(BFI) – Réuni le 2 mars à Malabo, en Guinée Equatoriale, le parlement de la Cemac a franchi un cap structurant en adoptant à l’unanimité une résolution musclée qui enjoint désormais l’institution d’appliquer les articles 51 et 52 du Traité révisé. Ces articles même qui prévoit des sanctions contre les Etats récalcitrants. Et pour cause, la commission traverse une crise financière sans précédent avec plus de 263 milliards de Fcfa d’impayés de Taxe communautaire d’intégration non reversés par les Etats membres, au point que son Président, Baltazar Engonga Edjo’o avait déjà été contraint, le 5 février dernier, de suspendre les activités jugées non stratégiques, une première dans l’histoire de l’organisation.
Le message des parlementaires, réunis sous la direction du gabonais Alexandre Awassi, est donc sans ambigüité. En effet, les chiffres du rapport 2025 sont accablants. Sur les 51,9 milliards de Fcfa attendu au titre de la TCI, seuls 31 milliards de Fcfa ont effectivement été recouvrés, soit un taux d’exécution de 59,9%. Le potentiel théorique annuel de la taxe est pourtant évalué à 118,6 milliards de Fcfa. La répartition des arriérés est tout aussi édifiante : la République Démocratique du Congo (RDC) arrive avec 61,8 milliards de Fcfa (23,4% au total), suivie du Cameroun avec 59,9 milliards de Fcfa (22,7%), puis le Congo 52,2 milliards de Fcfa (19,8%), du Tchad 49,1 milliards de Fcfa (18,6%) et de la Guinée Equatoriale 34,1 milliards de Fcfa (12,9%).
Pour forcer la main aux retardataires, le Traité révisé offre pourtant une artillerie juridique lourde, jusqu’ici restée dans les housses.

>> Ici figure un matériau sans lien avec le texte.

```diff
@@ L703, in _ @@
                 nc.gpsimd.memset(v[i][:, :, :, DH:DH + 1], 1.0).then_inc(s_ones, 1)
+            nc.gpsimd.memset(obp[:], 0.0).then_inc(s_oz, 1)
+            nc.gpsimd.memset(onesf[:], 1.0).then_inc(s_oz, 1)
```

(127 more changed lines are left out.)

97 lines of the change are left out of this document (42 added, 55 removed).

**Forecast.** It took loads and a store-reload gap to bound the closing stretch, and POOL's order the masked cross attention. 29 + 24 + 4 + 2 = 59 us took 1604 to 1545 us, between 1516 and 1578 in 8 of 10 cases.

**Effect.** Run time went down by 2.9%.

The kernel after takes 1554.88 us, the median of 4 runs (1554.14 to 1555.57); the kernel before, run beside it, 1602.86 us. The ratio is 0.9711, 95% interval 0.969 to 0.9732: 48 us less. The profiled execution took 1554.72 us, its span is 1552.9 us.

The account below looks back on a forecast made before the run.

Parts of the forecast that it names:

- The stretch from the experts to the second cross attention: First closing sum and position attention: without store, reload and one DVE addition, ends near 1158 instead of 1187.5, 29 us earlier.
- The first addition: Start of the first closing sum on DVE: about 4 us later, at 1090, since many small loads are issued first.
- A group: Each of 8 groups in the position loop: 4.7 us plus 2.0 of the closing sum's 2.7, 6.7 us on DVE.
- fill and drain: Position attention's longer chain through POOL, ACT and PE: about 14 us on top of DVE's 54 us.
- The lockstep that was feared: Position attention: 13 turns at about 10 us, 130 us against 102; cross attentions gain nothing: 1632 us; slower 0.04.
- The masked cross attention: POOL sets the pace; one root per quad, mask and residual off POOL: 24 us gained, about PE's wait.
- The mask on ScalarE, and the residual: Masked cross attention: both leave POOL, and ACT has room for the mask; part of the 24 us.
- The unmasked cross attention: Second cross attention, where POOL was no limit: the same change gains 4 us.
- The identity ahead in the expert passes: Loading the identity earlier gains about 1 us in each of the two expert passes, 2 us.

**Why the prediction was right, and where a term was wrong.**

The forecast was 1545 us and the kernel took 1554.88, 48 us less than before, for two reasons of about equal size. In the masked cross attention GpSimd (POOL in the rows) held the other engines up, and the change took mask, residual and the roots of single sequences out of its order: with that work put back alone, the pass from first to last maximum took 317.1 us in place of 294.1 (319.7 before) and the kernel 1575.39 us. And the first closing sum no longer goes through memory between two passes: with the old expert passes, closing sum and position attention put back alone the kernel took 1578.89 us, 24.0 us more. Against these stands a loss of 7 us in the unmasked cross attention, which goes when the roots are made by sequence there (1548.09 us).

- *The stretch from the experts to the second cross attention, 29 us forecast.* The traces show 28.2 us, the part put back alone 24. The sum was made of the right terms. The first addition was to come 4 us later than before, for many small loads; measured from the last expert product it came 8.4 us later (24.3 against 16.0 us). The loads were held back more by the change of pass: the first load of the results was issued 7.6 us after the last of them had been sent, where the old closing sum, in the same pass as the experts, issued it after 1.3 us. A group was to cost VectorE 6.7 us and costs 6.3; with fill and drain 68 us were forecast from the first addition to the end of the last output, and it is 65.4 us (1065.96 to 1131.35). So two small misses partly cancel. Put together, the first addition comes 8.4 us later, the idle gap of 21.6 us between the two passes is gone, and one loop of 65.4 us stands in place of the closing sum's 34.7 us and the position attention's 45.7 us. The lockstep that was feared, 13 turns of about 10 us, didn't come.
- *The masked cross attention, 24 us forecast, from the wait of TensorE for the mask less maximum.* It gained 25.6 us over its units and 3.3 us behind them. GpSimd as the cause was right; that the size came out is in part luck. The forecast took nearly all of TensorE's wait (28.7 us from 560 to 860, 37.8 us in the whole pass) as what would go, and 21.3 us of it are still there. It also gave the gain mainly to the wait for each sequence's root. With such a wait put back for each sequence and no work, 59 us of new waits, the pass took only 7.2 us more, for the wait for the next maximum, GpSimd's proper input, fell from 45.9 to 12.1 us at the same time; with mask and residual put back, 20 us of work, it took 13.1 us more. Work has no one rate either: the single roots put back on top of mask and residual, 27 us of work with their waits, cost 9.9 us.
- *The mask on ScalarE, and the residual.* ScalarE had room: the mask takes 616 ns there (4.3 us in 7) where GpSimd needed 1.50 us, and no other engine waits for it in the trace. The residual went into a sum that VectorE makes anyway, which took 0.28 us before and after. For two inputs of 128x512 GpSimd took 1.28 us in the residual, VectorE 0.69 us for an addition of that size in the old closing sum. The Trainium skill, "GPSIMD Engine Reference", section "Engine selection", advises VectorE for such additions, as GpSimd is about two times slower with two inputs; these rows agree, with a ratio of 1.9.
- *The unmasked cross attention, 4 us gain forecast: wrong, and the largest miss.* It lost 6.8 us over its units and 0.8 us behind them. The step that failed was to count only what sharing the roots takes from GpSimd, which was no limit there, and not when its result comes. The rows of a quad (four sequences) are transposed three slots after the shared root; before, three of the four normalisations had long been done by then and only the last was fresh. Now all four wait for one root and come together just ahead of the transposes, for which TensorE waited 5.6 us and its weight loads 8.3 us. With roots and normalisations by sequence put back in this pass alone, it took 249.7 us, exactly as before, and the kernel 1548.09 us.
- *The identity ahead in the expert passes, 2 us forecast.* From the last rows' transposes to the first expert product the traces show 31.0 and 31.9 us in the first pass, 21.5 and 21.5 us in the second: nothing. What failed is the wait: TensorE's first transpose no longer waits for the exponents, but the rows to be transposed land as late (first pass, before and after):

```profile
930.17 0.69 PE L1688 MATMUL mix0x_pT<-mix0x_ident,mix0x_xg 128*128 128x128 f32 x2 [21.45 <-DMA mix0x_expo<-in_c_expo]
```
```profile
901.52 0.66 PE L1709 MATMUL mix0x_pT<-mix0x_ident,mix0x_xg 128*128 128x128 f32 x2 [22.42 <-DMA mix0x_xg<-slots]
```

L’article 51 prévoit un prélèvement automatique directement sur le compte ordinaire ouvert par chaque Trésor nationale auprès de la BEAC, effectué de plein droit à l’initiative du président de la commission dès lors qu’un Etat n’a pas été honoré ses versements dans les délais. L’article 52 va plus loin encore : un an après l’expiration du délai de paiement, l’Etat défaillant est privé de son droit de vote lors des assises des institutions communautaires et six mois plus tard, il est exclu de toutes les activités de la Communauté et cesse de bénéficier de ses avantages.
En demandant systématiquement l’activation de ces mécanismes, le Parlement de la Cemac tente de tourner la page d’une culture de l’impunité qui gangrène l’institution depuis plusieurs années. Reste désormais la réalité. Si la commission n’ose pas activer le prélèvement automatique, la résolution du 2 mars ne sera qu’un coup d’épée de plus dans l’eau. Le prochain teste de crédibilité est plus que jamais entre les mains du président Engonga Edjo’o.